=== About this task ===
Within the data that follows, set down exactly the lines from the one containing "c * 256).then_inc(s_k, 1)" through the one containing "weights_split(b, q, 3)", both ends included.
== Segment start ==
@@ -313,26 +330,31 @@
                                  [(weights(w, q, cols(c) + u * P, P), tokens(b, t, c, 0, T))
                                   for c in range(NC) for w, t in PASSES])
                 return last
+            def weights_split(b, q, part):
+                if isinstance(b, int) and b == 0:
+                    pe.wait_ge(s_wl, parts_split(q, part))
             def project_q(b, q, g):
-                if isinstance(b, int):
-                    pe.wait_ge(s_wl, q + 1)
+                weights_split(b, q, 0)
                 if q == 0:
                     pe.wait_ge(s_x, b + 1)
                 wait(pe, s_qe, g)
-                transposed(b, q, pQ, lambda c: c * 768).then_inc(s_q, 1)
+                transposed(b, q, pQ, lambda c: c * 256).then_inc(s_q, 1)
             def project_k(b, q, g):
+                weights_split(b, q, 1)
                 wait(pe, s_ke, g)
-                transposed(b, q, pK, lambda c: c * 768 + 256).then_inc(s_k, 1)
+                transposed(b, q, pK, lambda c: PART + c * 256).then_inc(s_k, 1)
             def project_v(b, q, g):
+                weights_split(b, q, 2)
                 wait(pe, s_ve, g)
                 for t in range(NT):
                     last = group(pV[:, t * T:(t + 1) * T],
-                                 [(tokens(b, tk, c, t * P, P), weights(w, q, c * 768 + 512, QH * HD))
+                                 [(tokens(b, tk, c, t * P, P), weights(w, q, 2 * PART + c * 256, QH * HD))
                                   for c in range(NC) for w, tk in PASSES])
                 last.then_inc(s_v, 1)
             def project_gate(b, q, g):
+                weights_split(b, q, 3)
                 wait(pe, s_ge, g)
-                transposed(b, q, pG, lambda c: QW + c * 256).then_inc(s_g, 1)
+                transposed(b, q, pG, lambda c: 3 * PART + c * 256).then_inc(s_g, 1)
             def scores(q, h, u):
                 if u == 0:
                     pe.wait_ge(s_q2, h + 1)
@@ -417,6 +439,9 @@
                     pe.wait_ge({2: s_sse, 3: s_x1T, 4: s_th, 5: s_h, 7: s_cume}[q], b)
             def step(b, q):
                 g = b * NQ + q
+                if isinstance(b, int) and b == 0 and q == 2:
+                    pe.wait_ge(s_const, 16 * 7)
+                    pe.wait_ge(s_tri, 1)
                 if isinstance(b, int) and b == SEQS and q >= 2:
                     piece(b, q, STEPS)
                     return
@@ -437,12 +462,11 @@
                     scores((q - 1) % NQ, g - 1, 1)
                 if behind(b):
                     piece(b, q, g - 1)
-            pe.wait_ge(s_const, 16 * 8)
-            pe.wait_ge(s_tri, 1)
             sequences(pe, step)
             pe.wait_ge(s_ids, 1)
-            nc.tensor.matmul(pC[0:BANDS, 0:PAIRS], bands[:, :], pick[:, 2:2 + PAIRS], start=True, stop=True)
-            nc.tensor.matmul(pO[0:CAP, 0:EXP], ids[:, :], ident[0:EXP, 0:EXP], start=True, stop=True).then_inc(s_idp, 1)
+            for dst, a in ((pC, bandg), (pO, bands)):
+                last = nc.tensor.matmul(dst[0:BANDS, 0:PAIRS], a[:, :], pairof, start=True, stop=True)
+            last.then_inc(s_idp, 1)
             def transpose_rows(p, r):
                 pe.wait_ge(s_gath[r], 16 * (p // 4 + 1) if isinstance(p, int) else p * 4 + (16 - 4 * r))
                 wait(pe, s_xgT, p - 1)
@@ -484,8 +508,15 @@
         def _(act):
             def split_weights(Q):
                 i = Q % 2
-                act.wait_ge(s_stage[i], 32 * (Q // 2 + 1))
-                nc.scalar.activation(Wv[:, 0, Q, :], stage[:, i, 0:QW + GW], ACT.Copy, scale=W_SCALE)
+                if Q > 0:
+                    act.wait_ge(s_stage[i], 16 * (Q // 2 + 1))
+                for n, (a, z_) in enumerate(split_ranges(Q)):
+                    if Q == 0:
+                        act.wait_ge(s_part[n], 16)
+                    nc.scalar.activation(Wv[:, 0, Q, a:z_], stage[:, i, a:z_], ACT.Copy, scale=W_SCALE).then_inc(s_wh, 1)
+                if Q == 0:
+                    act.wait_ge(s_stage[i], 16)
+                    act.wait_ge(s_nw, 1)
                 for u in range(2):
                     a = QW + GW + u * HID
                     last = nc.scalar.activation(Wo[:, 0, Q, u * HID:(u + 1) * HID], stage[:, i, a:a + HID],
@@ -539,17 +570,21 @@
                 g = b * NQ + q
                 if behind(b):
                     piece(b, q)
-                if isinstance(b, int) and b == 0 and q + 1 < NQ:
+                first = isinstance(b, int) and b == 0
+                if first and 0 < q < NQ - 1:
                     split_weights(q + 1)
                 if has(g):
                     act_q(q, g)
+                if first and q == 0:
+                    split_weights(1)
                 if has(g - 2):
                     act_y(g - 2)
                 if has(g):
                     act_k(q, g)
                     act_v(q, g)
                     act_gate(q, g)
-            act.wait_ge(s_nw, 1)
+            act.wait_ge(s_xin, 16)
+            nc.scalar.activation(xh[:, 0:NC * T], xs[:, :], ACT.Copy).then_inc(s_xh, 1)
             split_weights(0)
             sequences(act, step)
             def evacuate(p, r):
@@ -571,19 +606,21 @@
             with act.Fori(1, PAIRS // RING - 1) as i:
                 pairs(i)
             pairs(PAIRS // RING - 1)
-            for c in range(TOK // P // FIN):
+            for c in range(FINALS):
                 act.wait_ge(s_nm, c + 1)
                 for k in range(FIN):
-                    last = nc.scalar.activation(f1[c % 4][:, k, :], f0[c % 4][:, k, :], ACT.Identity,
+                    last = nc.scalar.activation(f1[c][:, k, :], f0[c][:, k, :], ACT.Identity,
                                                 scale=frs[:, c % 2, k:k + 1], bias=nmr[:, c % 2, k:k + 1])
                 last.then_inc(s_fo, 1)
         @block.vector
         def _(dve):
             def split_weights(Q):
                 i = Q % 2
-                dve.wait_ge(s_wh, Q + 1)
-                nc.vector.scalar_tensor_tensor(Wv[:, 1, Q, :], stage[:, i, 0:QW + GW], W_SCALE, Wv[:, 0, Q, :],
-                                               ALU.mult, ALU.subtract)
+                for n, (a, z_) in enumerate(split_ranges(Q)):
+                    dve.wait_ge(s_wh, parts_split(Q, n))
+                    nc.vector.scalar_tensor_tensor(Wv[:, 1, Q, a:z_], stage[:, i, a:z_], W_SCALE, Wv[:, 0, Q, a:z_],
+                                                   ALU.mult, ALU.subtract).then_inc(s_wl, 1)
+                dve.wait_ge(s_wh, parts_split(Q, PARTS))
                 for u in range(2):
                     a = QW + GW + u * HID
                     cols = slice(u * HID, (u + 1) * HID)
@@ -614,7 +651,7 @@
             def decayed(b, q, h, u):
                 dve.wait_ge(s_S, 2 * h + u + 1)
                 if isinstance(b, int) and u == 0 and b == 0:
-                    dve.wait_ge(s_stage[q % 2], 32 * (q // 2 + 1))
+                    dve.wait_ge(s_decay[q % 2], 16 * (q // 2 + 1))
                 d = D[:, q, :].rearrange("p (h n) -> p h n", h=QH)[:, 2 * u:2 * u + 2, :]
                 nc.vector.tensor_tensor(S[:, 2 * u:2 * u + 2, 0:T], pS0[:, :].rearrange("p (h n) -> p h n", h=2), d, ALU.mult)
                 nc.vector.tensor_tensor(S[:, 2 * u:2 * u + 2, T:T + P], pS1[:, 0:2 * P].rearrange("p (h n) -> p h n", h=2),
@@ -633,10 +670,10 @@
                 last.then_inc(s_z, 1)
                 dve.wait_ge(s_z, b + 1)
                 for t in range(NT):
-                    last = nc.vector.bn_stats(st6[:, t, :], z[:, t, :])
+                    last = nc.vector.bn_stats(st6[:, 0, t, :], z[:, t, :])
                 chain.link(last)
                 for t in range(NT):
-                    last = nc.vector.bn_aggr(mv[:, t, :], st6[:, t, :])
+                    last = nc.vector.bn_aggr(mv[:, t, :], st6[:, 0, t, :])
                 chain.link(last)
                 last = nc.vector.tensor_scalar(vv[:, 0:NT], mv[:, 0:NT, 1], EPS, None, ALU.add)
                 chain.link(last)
== Segment end ==
== Segment start ==
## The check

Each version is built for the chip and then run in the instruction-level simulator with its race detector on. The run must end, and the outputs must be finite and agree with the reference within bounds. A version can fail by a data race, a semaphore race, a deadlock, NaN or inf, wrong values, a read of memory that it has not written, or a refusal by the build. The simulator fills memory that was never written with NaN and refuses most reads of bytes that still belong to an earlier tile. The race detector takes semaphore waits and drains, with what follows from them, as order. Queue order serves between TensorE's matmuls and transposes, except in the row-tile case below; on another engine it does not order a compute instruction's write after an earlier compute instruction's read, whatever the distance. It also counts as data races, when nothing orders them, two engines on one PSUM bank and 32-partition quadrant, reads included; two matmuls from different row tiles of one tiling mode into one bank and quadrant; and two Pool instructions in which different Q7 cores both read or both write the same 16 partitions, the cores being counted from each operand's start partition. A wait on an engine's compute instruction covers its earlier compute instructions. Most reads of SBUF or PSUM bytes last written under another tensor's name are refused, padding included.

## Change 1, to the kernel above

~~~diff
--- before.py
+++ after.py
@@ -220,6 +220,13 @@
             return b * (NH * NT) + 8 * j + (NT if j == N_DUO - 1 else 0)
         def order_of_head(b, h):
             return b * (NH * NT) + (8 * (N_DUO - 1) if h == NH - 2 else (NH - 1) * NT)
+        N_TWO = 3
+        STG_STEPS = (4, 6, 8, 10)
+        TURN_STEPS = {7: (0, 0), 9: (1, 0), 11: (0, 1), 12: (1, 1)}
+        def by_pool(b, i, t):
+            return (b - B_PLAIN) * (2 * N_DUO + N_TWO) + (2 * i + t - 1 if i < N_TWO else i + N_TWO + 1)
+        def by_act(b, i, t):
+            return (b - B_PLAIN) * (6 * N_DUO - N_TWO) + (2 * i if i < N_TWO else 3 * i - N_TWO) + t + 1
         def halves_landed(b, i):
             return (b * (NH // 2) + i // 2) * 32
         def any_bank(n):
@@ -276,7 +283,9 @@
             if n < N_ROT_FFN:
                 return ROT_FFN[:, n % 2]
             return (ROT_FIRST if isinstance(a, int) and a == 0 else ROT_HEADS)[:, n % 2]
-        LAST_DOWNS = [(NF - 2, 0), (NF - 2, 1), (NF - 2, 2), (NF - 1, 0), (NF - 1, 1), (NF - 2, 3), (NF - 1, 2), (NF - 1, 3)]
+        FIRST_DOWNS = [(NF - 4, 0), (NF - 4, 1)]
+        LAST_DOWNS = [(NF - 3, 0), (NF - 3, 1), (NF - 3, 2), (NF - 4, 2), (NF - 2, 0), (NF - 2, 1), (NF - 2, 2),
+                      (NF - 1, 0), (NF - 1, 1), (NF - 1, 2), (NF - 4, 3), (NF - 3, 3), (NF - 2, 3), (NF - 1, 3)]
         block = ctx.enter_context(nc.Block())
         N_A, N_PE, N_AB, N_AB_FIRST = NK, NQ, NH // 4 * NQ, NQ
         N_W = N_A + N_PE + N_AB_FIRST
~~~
== Segment end ==
=== Exercise result ===
+                transposed(b, q, pK, lambda c: PART + c * 256).then_inc(s_k, 1)
             def project_v(b, q, g):
+                weights_split(b, q, 2)
                 wait(pe, s_ve, g)
                 for t in range(NT):
                     last = group(pV[:, t * T:(t + 1) * T],
-                                 [(tokens(b, tk, c, t * P, P), weights(w, q, c * 768 + 512, QH * HD))
+                                 [(tokens(b, tk, c, t * P, P), weights(w, q, 2 * PART + c * 256, QH * HD))
                                   for c in range(NC) for w, tk in PASSES])
                 last.then_inc(s_v, 1)
             def project_gate(b, q, g):
+                weights_split(b, q, 3)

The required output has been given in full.